Recuerdo los tiempos en que se pronosticaba que internet sería la panacea de la libertad. Después lo iban a ser las redes sociales, que nos permiten establecer contactos con personas que están en la otra punta del mundo. Y en cambio nos hemos vuelto más locales, más tribales, más intransigentes con las diferencias que nunca. Nos vendieron la moto: la conectividad nos pondría el mundo entero al alcance. Y olvidamos un hecho fundamental: el poder siempre, siempre encuentra los mecanismos necesarios para rearmarse y perpetuarse.
Qué ingenuidad pensar que en este caso, con las nuevas tecnologías, la cosa sería distinta. Basta con difundir una noticia falsa sobre alguien que piensa como no lo hace el poder para desactivarlo, para expulsarlo del debate público. ¿No es esta una forma terriblemente sutil de censura? He puesto el ejemplo de la chica que opinaba sobre pañuelos y religión, pero en otros ámbitos nos ha pasado exactamente lo mismo. Alguien debería hacer un recuento de todos los que han sido barridos hacia tierras de nadie durante estos años de procés, hacer una lista de todas las voces discordantes que han ido desapareciendo de la esfera visible, cuántos defenestrados por hacer preguntas, simplemente, por pedir a los que nos han capitaneado que nos hablaran con claridad. Son muchos, pero los hemos olvidado, a menudo porque en la dinámica paranoica de "conmigo o contra mí" quienes se empeñan en matizar son sistemáticamente relegados a los márgenes.
La ley del silencio
Pero más allá de la expulsión de los disidentes, la censura puede consistir en dejar en un segundo plano todo aquello que no encaje dentro del tema que se quiere principal. Por ejemplo, no hablar de pobreza en los medios públicos no es solo no hacer nada para solucionarla sino imponer una ley del silencio que no hará más que cronificarla. Relegar la cultura a horas intempestivas de la programación o dejarle cada vez menos espacio (lo que no ocurre nunca con el fútbol aunque debe ser tan costoso hablar de deportes como de libros) es una forma de censurar la propia cultura.

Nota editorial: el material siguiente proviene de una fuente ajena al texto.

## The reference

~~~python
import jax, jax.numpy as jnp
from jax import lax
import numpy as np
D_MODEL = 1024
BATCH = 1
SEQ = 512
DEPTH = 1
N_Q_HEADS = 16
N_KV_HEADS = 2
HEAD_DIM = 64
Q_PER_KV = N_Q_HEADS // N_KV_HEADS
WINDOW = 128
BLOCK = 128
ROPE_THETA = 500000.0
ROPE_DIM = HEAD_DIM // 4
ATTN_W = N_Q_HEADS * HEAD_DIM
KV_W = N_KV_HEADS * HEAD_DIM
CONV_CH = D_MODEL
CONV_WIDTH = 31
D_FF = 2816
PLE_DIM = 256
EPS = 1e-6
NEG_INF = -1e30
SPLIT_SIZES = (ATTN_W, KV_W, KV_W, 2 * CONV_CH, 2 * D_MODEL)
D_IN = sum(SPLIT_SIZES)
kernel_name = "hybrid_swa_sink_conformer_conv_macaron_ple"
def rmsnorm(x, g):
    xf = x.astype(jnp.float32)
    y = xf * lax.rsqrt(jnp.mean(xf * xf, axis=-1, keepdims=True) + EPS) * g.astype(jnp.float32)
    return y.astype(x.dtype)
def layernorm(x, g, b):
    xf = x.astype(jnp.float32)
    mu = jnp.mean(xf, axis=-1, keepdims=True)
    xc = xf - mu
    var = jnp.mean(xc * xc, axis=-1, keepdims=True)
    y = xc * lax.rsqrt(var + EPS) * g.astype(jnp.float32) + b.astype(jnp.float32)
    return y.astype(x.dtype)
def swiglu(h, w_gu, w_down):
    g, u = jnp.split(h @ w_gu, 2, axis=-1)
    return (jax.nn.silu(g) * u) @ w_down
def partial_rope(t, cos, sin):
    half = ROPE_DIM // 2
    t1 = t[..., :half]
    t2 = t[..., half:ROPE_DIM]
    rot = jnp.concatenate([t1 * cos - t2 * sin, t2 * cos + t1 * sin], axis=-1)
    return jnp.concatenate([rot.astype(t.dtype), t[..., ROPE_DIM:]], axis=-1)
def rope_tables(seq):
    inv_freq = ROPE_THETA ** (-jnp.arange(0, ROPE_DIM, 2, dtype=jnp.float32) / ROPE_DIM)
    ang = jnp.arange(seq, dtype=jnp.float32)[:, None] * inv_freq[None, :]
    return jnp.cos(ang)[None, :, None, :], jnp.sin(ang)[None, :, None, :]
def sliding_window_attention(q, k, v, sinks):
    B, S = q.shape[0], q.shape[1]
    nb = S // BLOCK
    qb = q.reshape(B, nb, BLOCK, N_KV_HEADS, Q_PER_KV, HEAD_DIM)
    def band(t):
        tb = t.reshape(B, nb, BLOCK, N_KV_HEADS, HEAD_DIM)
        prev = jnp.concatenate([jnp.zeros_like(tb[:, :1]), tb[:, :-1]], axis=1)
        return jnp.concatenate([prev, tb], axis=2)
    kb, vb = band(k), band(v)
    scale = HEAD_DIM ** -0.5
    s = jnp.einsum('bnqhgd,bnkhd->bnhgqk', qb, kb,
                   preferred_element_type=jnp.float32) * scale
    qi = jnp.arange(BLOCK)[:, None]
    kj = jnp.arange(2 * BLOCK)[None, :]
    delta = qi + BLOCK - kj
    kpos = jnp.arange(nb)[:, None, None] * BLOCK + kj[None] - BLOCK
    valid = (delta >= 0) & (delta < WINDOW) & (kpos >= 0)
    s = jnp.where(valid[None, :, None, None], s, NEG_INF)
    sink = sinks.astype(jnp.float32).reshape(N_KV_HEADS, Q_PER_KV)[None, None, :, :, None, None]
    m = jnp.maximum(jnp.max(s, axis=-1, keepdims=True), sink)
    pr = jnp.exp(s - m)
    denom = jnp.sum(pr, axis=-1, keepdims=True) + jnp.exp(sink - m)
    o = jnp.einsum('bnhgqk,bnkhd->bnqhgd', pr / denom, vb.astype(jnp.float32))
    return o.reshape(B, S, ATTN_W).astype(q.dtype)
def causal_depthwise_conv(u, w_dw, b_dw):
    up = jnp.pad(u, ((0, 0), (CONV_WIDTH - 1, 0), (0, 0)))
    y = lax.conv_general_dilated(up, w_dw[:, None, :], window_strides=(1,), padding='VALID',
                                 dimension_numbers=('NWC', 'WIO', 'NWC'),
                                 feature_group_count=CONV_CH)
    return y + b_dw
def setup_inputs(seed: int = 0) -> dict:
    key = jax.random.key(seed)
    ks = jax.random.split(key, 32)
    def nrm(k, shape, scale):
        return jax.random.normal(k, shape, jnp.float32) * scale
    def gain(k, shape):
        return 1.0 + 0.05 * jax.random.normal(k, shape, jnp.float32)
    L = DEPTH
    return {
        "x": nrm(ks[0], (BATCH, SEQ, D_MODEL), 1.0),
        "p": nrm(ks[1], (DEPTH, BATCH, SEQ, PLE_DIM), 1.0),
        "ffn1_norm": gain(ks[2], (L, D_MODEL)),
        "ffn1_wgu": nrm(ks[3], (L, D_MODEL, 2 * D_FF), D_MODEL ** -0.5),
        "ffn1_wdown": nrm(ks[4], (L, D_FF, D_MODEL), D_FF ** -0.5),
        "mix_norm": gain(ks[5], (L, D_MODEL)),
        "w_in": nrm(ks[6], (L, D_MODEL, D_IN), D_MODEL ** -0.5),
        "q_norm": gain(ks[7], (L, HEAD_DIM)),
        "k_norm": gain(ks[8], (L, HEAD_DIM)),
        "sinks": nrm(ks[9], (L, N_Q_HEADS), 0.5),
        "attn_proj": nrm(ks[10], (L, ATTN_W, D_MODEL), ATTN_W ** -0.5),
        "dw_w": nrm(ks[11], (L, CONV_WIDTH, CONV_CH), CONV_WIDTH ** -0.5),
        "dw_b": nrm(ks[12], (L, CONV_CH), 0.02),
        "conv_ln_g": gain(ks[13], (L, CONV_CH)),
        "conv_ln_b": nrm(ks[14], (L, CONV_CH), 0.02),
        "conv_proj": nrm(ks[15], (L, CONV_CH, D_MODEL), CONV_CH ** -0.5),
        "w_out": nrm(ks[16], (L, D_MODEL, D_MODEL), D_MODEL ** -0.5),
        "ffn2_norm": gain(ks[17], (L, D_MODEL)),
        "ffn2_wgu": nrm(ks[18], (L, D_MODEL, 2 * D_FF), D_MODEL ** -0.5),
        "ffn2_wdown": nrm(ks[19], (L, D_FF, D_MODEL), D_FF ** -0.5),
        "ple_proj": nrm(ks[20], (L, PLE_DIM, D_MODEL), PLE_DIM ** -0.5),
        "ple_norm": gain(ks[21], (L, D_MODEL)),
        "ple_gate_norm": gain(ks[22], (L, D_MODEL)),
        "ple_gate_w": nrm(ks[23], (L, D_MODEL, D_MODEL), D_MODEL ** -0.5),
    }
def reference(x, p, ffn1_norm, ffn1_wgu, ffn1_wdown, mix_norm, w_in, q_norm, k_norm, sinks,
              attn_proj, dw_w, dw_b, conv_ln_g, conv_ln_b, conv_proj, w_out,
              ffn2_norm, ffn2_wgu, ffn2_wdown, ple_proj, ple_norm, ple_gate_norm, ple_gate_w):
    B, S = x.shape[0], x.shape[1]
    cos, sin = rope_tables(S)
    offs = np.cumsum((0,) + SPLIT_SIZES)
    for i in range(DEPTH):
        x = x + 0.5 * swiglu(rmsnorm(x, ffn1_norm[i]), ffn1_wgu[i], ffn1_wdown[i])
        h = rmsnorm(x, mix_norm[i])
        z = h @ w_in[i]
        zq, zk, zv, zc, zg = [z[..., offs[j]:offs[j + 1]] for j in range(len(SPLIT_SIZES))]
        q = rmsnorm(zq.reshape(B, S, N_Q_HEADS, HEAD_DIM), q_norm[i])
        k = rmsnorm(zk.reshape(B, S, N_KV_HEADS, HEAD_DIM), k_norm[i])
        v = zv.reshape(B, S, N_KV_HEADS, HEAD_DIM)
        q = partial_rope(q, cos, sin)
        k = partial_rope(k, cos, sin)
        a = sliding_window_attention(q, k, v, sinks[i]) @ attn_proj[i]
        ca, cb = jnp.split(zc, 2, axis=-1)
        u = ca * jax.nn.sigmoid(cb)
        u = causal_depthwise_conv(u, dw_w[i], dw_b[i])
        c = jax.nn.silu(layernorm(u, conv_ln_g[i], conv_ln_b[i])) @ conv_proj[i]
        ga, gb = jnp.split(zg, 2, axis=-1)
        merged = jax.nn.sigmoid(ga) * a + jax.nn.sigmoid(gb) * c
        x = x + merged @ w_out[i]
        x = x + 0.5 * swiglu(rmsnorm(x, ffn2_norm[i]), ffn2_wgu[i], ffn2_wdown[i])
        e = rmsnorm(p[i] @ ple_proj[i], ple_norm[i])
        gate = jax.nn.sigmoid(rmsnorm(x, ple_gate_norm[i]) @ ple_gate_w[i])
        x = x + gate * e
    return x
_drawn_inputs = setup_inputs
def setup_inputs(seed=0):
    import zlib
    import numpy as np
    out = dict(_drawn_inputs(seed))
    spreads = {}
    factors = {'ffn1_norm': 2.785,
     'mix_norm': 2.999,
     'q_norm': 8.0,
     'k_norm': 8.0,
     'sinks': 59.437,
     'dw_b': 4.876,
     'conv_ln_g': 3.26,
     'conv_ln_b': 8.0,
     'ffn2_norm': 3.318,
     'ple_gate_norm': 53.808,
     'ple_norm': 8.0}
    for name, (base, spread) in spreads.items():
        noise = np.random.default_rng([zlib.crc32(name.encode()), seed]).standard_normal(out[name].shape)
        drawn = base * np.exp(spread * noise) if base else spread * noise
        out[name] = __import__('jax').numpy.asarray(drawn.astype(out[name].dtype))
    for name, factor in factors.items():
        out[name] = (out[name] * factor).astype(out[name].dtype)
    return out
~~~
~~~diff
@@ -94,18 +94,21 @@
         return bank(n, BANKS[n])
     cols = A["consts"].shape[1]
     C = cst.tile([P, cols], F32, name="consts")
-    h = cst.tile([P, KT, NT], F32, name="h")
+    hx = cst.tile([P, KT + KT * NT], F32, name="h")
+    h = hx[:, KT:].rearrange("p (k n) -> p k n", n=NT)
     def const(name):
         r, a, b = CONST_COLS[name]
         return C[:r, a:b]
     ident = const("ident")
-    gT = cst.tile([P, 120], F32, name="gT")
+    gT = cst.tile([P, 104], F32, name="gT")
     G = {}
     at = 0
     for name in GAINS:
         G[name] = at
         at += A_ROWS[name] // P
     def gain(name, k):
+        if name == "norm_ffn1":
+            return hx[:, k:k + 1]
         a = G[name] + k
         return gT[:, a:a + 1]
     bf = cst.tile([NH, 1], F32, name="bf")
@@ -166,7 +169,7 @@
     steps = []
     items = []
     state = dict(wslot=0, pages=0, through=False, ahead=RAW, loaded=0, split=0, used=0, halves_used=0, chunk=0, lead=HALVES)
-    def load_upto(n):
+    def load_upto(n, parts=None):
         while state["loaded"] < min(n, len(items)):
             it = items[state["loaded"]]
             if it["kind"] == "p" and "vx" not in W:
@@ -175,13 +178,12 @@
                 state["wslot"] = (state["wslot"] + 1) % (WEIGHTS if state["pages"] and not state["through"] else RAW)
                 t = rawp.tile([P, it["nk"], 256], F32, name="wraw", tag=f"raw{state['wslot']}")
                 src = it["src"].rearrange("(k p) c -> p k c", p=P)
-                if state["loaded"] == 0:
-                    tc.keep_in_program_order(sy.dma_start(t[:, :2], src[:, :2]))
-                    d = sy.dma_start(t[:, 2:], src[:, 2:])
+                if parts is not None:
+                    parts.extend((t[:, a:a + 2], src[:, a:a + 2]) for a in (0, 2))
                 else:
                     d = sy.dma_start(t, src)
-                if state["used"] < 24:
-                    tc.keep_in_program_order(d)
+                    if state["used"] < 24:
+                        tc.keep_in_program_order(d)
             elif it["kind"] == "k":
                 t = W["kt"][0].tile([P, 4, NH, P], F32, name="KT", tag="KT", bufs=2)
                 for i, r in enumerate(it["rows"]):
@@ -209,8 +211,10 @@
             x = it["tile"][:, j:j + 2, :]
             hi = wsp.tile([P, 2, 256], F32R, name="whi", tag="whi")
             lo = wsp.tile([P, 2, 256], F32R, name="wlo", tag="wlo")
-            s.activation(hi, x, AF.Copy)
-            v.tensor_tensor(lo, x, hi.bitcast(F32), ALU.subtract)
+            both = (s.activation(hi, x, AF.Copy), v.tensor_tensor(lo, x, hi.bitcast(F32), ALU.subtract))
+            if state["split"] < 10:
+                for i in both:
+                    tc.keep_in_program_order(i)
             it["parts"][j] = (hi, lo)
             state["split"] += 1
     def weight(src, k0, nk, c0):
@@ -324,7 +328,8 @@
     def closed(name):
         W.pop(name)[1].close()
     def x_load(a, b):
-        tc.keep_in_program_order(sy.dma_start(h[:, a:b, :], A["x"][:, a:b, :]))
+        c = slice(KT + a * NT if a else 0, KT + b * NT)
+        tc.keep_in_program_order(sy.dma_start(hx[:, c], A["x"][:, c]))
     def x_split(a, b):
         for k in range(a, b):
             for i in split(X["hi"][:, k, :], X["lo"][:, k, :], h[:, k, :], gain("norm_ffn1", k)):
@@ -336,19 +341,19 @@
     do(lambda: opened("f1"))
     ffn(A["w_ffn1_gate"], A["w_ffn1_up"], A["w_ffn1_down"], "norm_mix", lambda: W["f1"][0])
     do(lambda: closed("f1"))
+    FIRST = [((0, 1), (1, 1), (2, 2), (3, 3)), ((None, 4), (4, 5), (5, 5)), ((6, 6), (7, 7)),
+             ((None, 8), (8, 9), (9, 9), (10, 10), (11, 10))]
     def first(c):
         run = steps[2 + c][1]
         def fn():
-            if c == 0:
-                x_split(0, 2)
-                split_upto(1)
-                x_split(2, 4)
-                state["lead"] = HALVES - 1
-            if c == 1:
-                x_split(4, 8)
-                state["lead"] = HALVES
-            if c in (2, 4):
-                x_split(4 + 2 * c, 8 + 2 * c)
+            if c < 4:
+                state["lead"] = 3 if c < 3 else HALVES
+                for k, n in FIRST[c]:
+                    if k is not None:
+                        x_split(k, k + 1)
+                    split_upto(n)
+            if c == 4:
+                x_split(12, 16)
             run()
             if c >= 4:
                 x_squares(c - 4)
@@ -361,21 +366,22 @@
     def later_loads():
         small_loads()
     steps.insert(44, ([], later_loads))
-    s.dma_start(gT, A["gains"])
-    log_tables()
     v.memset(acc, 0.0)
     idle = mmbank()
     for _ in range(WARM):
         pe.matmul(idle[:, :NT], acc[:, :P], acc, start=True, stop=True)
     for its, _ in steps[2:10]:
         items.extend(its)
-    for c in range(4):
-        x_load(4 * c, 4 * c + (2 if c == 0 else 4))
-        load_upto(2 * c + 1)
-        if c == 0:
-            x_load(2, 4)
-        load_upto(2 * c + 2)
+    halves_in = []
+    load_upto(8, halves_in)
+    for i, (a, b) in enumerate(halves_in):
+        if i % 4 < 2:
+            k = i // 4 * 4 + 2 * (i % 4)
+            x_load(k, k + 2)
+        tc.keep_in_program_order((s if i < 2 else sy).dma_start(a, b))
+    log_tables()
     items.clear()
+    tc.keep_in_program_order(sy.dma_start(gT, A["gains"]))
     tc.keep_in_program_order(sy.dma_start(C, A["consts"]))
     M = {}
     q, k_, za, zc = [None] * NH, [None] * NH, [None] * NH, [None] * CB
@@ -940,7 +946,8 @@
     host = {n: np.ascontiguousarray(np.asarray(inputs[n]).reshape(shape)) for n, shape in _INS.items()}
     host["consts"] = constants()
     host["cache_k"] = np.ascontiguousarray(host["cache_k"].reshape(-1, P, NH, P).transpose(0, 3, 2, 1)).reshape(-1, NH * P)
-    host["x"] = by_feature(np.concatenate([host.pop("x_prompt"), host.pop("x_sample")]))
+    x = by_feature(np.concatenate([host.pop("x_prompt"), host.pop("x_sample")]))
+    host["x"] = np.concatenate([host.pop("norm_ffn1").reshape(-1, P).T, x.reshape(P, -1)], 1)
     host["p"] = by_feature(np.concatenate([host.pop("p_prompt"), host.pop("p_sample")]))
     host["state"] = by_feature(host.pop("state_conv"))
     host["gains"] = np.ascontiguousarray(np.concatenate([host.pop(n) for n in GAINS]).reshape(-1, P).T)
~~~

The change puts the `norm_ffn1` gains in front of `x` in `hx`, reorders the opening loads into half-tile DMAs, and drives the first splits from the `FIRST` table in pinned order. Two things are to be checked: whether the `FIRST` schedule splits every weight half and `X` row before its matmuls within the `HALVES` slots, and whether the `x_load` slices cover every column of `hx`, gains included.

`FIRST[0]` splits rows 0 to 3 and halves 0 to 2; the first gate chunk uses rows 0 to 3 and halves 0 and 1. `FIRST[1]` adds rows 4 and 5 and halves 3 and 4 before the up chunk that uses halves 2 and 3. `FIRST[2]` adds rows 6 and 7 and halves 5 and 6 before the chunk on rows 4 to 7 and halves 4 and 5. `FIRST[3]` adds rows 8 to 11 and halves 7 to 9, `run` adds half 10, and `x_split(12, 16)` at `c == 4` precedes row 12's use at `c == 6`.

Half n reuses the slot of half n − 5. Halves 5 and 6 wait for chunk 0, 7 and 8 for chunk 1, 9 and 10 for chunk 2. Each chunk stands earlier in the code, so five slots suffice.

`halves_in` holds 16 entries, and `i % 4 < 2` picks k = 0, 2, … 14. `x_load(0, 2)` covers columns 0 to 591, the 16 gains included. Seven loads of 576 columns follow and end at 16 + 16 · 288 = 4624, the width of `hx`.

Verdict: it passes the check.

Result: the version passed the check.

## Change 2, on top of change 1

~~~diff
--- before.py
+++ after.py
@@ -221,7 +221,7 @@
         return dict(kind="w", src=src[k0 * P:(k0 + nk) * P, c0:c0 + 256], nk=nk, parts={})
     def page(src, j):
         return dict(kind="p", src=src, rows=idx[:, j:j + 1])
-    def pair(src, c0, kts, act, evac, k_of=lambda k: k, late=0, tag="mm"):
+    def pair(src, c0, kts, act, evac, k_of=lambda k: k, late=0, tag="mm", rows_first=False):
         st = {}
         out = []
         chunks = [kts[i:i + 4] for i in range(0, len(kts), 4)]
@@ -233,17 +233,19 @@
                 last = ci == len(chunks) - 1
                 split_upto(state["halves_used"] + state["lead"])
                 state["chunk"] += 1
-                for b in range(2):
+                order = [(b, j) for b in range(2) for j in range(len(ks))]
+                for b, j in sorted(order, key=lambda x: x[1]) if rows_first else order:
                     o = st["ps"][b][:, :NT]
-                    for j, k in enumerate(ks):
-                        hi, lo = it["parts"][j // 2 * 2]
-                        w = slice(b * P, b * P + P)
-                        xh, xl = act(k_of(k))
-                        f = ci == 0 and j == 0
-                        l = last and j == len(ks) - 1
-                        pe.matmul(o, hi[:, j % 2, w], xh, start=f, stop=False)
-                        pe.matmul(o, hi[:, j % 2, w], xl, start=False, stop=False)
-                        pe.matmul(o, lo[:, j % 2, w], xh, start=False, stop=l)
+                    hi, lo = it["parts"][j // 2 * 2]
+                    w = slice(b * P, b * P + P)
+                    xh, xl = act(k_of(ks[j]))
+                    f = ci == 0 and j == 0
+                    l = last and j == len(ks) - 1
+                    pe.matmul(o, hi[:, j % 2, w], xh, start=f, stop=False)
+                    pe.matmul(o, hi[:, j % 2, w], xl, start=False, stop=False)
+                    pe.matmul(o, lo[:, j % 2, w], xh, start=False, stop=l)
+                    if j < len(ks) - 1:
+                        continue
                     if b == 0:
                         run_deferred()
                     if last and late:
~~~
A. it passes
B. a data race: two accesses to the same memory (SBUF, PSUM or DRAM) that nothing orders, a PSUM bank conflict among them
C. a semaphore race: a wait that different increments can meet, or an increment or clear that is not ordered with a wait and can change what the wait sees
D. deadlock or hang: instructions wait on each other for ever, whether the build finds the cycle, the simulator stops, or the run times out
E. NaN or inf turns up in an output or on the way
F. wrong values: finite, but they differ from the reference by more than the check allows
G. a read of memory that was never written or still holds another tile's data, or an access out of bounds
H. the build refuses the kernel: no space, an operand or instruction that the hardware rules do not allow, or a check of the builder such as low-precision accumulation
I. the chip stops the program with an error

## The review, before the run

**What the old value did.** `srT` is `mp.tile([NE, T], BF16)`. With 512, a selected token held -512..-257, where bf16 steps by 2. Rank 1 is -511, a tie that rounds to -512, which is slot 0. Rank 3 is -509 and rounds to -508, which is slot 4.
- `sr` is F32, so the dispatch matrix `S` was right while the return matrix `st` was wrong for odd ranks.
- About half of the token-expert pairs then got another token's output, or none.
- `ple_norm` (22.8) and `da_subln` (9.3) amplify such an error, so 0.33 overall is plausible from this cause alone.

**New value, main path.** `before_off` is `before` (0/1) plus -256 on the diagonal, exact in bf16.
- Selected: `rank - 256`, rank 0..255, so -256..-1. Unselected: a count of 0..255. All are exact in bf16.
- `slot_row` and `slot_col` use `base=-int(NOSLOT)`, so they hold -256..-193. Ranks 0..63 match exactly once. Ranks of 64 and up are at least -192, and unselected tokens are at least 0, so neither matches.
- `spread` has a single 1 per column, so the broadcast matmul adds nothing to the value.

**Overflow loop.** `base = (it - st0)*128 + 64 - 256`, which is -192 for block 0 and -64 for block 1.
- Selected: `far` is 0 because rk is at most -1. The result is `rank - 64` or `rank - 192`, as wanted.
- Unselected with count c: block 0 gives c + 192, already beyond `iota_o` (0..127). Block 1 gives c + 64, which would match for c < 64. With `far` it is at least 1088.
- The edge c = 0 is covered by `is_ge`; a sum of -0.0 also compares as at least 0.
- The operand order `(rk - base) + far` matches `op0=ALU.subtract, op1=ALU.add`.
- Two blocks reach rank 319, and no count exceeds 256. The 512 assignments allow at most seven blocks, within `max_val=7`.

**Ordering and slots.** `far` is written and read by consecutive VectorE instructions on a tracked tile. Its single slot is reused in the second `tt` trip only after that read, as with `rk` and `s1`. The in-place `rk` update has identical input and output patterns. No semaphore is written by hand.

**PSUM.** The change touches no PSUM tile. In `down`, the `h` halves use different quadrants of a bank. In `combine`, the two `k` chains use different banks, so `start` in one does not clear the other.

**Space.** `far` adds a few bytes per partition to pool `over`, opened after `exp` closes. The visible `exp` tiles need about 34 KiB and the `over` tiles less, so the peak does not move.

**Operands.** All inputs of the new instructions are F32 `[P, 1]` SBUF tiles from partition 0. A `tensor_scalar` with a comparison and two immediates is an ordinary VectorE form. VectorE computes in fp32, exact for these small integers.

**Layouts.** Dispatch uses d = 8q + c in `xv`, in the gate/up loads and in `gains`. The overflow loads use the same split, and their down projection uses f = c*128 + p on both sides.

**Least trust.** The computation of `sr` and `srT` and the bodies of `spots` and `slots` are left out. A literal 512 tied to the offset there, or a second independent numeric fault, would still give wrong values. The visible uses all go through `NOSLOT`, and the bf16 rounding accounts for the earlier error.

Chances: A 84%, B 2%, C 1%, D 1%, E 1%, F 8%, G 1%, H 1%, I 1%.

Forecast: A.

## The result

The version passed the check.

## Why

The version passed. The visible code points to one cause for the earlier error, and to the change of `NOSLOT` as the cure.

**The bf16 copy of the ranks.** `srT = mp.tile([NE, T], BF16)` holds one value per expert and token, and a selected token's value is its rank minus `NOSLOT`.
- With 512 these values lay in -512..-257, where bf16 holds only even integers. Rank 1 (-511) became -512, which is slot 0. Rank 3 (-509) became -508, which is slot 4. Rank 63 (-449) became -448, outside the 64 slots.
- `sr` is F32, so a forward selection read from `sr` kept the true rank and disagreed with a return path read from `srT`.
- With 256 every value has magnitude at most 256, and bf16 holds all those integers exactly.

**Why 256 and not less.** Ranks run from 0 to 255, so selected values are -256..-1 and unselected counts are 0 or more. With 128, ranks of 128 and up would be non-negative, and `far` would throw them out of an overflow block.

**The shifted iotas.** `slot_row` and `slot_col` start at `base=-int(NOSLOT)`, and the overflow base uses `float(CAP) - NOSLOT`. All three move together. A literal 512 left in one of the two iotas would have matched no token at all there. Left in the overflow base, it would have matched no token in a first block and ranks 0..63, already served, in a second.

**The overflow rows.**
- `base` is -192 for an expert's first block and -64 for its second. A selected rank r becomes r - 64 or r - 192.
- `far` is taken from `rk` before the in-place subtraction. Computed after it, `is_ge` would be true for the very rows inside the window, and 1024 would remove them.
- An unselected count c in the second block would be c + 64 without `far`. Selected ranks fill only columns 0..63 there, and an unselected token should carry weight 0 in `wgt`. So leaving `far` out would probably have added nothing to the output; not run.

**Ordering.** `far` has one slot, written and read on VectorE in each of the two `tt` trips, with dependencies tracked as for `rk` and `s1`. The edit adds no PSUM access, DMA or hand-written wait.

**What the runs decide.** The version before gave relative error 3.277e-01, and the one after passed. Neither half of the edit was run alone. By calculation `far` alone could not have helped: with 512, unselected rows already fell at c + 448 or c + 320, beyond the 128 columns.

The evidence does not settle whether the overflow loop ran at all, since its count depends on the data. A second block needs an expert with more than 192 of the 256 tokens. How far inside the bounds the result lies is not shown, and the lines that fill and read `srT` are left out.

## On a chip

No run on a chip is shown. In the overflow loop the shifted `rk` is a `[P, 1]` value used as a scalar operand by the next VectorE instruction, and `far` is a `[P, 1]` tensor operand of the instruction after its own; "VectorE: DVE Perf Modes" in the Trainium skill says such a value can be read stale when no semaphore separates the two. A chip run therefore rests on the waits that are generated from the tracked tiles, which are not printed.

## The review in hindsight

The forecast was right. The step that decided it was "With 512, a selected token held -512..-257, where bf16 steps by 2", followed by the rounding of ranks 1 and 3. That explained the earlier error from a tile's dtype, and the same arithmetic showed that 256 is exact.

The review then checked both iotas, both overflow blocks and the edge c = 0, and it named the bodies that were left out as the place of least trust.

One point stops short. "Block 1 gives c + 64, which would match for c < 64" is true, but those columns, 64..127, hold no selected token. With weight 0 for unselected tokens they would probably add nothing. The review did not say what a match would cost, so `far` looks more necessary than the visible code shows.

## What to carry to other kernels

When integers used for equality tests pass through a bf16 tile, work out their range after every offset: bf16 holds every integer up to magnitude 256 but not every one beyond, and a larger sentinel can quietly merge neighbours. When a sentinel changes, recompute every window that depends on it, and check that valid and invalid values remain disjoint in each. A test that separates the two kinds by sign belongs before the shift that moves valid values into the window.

De modo que quienes os erigís en defensores de la libertad de expresión, los que en su momento dijisteis "yo también soy Charlie", no os rasguéis las vestiduras si ante las microcensuras, las censuras sutiles y cotidianas que vivimos desde hace años, no habéis hecho absolutamente nada. No os quejéis de la prohibición de una obra de arte en Arcoprohibición si vosotros mismos dejasteis de seguir a alguien que un día dijo algo que no compartís y le pusisteis la cruz de por vida. La macrocensura de ahora, de jueces, curas, imanes y políticos es la revivificación de unos tiempos oscuros que creíamos enterrados, pero no vale quejarse cuando hemos desterrado sin miramientos la expresión, artística o no, de aquellos que consideramos adversarios, si es que aún los llamáis adversarios y no enemigos.